Segment Start: Data extracts
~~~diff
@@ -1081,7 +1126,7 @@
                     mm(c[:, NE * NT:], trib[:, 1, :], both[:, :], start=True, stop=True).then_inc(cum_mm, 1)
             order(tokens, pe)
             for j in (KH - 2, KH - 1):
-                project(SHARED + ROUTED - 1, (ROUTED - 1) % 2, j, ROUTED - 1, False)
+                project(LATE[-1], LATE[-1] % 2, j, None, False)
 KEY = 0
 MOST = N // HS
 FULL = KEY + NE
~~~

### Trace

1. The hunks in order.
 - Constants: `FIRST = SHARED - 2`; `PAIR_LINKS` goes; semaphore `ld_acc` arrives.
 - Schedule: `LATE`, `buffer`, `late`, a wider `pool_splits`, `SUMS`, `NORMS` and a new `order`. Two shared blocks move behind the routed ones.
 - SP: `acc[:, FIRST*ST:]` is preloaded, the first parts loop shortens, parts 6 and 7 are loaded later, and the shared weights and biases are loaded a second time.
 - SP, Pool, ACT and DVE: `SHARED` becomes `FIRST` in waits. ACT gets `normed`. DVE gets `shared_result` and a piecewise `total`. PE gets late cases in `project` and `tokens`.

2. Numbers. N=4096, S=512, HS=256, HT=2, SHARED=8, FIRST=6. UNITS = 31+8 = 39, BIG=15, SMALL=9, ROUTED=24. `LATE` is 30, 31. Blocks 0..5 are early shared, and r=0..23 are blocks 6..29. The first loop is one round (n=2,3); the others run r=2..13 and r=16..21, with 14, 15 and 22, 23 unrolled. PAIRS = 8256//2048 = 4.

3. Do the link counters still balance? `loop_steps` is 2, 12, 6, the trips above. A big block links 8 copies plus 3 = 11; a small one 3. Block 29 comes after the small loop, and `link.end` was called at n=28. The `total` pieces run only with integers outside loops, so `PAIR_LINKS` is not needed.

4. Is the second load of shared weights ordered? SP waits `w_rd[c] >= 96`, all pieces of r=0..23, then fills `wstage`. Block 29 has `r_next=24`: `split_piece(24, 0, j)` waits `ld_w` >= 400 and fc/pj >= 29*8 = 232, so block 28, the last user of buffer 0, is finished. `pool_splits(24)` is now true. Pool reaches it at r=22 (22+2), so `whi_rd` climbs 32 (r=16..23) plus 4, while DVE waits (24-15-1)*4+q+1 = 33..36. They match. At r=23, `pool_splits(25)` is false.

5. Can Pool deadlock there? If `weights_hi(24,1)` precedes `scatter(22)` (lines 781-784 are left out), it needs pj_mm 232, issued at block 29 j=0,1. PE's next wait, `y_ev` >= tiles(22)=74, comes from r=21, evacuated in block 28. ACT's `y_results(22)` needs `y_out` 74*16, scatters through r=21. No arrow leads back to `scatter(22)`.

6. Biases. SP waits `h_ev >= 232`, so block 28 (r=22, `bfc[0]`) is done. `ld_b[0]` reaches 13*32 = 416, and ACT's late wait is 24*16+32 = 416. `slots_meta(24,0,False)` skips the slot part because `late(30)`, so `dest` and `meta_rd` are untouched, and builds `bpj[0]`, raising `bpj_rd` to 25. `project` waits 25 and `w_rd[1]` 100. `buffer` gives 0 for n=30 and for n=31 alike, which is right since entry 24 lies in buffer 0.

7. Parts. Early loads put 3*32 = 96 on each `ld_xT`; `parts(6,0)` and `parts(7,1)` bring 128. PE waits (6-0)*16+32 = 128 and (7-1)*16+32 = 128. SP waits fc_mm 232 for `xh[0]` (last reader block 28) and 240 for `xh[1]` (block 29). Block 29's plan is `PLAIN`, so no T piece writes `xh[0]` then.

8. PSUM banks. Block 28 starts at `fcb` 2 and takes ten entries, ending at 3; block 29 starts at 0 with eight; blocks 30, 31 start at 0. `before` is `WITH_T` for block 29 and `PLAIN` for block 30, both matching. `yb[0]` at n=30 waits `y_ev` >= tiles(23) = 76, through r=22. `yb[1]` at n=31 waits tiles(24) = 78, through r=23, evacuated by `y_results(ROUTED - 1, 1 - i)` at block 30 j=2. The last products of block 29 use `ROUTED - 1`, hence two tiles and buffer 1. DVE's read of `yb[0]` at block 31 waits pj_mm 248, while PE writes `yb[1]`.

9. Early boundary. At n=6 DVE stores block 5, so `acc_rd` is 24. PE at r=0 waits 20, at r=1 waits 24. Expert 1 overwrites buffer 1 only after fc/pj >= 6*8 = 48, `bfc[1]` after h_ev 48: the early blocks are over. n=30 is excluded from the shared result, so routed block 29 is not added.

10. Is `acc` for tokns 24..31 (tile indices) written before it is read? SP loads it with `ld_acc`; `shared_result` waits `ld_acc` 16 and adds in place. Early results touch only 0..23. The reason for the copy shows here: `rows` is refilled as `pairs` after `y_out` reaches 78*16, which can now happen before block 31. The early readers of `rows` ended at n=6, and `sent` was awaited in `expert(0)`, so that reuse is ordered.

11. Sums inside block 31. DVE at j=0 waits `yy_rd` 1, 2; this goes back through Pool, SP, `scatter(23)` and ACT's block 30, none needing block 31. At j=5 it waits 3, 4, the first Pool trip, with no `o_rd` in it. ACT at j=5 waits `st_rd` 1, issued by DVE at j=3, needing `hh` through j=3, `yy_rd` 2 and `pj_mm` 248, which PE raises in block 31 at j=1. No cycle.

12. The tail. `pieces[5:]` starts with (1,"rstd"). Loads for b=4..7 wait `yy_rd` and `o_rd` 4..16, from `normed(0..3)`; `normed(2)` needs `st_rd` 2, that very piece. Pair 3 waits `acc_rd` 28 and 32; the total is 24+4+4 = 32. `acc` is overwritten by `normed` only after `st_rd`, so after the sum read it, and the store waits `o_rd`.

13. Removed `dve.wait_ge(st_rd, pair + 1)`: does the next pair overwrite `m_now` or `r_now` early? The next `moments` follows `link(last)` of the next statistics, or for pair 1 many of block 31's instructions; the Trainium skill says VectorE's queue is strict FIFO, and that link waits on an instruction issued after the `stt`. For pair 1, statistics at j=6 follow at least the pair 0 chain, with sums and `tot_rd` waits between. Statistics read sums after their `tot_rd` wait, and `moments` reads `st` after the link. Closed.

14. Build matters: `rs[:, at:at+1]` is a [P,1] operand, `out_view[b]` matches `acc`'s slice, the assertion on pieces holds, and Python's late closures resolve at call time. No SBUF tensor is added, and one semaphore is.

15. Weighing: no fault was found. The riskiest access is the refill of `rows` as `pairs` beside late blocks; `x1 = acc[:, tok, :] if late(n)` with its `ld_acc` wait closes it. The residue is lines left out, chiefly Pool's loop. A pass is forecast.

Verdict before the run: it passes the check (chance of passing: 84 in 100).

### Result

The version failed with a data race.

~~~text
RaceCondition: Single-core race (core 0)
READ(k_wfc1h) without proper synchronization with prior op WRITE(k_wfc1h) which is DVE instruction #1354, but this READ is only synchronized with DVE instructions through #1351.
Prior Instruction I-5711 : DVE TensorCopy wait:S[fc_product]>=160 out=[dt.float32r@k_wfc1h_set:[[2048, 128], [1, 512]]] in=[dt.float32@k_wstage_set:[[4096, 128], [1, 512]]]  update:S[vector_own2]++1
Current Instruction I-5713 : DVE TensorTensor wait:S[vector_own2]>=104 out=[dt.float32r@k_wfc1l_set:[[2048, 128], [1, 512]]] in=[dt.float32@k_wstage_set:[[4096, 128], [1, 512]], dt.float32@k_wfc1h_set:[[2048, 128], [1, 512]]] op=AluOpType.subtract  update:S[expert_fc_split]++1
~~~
Segment End: Data extracts
**Your assignment**: Please make an exact copy of each record.

**Output of the exercise**:
~~~diff
@@ -1081,7 +1126,7 @@
                     mm(c[:, NE * NT:], trib[:, 1, :], both[:, :], start=True, stop=True).then_inc(cum_mm, 1)
             order(tokens, pe)
             for j in (KH - 2, KH - 1):
-                project(SHARED + ROUTED - 1, (ROUTED - 1) % 2, j, ROUTED - 1, False)
+                project(LATE[-1], LATE[-1] % 2, j, None, False)
 KEY = 0
 MOST = N // HS
 FULL = KEY + NE
~~~

### Trace

1. The hunks in order.
 - Constants: `FIRST = SHARED - 2`; `PAIR_LINKS` goes; semaphore `ld_acc` arrives.
 - Schedule: `LATE`, `buffer`, `late`, a wider `pool_splits`, `SUMS`, `NORMS` and a new `order`. Two shared blocks move behind the routed ones.
 - SP: `acc[:, FIRST*ST:]` is preloaded, the first parts loop shortens, parts 6 and 7 are loaded later, and the shared weights and biases are loaded a second time.
 - SP, Pool, ACT and DVE: `SHARED` becomes `FIRST` in waits. ACT gets `normed`. DVE gets `shared_result` and a piecewise `total`. PE gets late cases in `project` and `tokens`.

2. Numbers. N=4096, S=512, HS=256, HT=2, SHARED=8, FIRST=6. UNITS = 31+8 = 39, BIG=15, SMALL=9, ROUTED=24. `LATE` is 30, 31. Blocks 0..5 are early shared, and r=0..23 are blocks 6..29. The first loop is one round (n=2,3); the others run r=2..13 and r=16..21, with 14, 15 and 22, 23 unrolled. PAIRS = 8256//2048 = 4.

3. Do the link counters still balance? `loop_steps` is 2, 12, 6, the trips above. A big block links 8 copies plus 3 = 11; a small one 3. Block 29 comes after the small loop, and `link.end` was called at n=28. The `total` pieces run only with integers outside loops, so `PAIR_LINKS` is not needed.

4. Is the second load of shared weights ordered? SP waits `w_rd[c] >= 96`, all pieces of r=0..23, then fills `wstage`. Block 29 has `r_next=24`: `split_piece(24, 0, j)` waits `ld_w` >= 400 and fc/pj >= 29*8 = 232, so block 28, the last user of buffer 0, is finished. `pool_splits(24)` is now true. Pool reaches it at r=22 (22+2), so `whi_rd` climbs 32 (r=16..23) plus 4, while DVE waits (24-15-1)*4+q+1 = 33..36. They match. At r=23, `pool_splits(25)` is false.

5. Can Pool deadlock there? If `weights_hi(24,1)` precedes `scatter(22)` (lines 781-784 are left out), it needs pj_mm 232, issued at block 29 j=0,1. PE's next wait, `y_ev` >= tiles(22)=74, comes from r=21, evacuated in block 28. ACT's `y_results(22)` needs `y_out` 74*16, scatters through r=21. No arrow leads back to `scatter(22)`.

6. Biases. SP waits `h_ev >= 232`, so block 28 (r=22, `bfc[0]`) is done. `ld_b[0]` reaches 13*32 = 416, and ACT's late wait is 24*16+32 = 416. `slots_meta(24,0,False)` skips the slot part because `late(30)`, so `dest` and `meta_rd` are untouched, and builds `bpj[0]`, raising `bpj_rd` to 25. `project` waits 25 and `w_rd[1]` 100. `buffer` gives 0 for n=30 and for n=31 alike, which is right since entry 24 lies in buffer 0.

7. Parts. Early loads put 3*32 = 96 on each `ld_xT`; `parts(6,0)` and `parts(7,1)` bring 128. PE waits (6-0)*16+32 = 128 and (7-1)*16+32 = 128. SP waits fc_mm 232 for `xh[0]` (last reader block 28) and 240 for `xh[1]` (block 29). Block 29's plan is `PLAIN`, so no T piece writes `xh[0]` then.

8. PSUM banks. Block 28 starts at `fcb` 2 and takes ten entries, ending at 3; block 29 starts at 0 with eight; blocks 30, 31 start at 0. `before` is `WITH_T` for block 29 and `PLAIN` for block 30, both matching. `yb[0]` at n=30 waits `y_ev` >= tiles(23) = 76, through r=22. `yb[1]` at n=31 waits tiles(24) = 78, through r=23, evacuated by `y_results(ROUTED - 1, 1 - i)` at block 30 j=2. The last products of block 29 use `ROUTED - 1`, hence two tiles and buffer 1. DVE's read of `yb[0]` at block 31 waits pj_mm 248, while PE writes `yb[1]`.

9. Early boundary. At n=6 DVE stores block 5, so `acc_rd` is 24. PE at r=0 waits 20, at r=1 waits 24. Expert 1 overwrites buffer 1 only after fc/pj >= 6*8 = 48, `bfc[1]` after h_ev 48: the early blocks are over. n=30 is excluded from the shared result, so routed block 29 is not added.

10. Is `acc` for tokns 24..31 (tile indices) written before it is read? SP loads it with `ld_acc`; `shared_result` waits `ld_acc` 16 and adds in place. Early results touch only 0..23. The reason for the copy shows here: `rows` is refilled as `pairs` after `y_out` reaches 78*16, which can now happen before block 31. The early readers of `rows` ended at n=6, and `sent` was awaited in `expert(0)`, so that reuse is ordered.

11. Sums inside block 31. DVE at j=0 waits `yy_rd` 1, 2; this goes back through Pool, SP, `scatter(23)` and ACT's block 30, none needing block 31. At j=5 it waits 3, 4, the first Pool trip, with no `o_rd` in it. ACT at j=5 waits `st_rd` 1, issued by DVE at j=3, needing `hh` through j=3, `yy_rd` 2 and `pj_mm` 248, which PE raises in block 31 at j=1. No cycle.

12. The tail. `pieces[5:]` starts with (1,"rstd"). Loads for b=4..7 wait `yy_rd` and `o_rd` 4..16, from `normed(0..3)`; `normed(2)` needs `st_rd` 2, that very piece. Pair 3 waits `acc_rd` 28 and 32; the total is 24+4+4 = 32. `acc` is overwritten by `normed` only after `st_rd`, so after the sum read it, and the store waits `o_rd`.

13. Removed `dve.wait_ge(st_rd, pair + 1)`: does the next pair overwrite `m_now` or `r_now` early? The next `moments` follows `link(last)` of the next statistics, or for pair 1 many of block 31's instructions; the Trainium skill says VectorE's queue is strict FIFO, and that link waits on an instruction issued after the `stt`. For pair 1, statistics at j=6 follow at least the pair 0 chain, with sums and `tot_rd` waits between. Statistics read sums after their `tot_rd` wait, and `moments` reads `st` after the link. Closed.

14. Build matters: `rs[:, at:at+1]` is a [P,1] operand, `out_view[b]` matches `acc`'s slice, the assertion on pieces holds, and Python's late closures resolve at call time. No SBUF tensor is added, and one semaphore is.

15. Weighing: no fault was found. The riskiest access is the refill of `rows` as `pairs` beside late blocks; `x1 = acc[:, tok, :] if late(n)` with its `ld_acc` wait closes it. The residue is lines left out, chiefly Pool's loop. A pass is forecast.

Verdict before the run: it passes the check (chance of passing: 84 in 100).

### Result

The version failed with a data race.

~~~text
RaceCondition: Single-core race (core 0)
READ(k_wfc1h) without proper synchronization with prior op WRITE(k_wfc1h) which is DVE instruction #1354, but this READ is only synchronized with DVE instructions through #1351.
Prior Instruction I-5711 : DVE TensorCopy wait:S[fc_product]>=160 out=[dt.float32r@k_wfc1h_set:[[2048, 128], [1, 512]]] in=[dt.float32@k_wstage_set:[[4096, 128], [1, 512]]]  update:S[vector_own2]++1
Current Instruction I-5713 : DVE TensorTensor wait:S[vector_own2]>=104 out=[dt.float32r@k_wfc1l_set:[[2048, 128], [1, 512]]] in=[dt.float32@k_wstage_set:[[4096, 128], [1, 512]], dt.float32@k_wfc1h_set:[[2048, 128], [1, 512]]] op=AluOpType.subtract  update:S[expert_fc_split]++1
~~~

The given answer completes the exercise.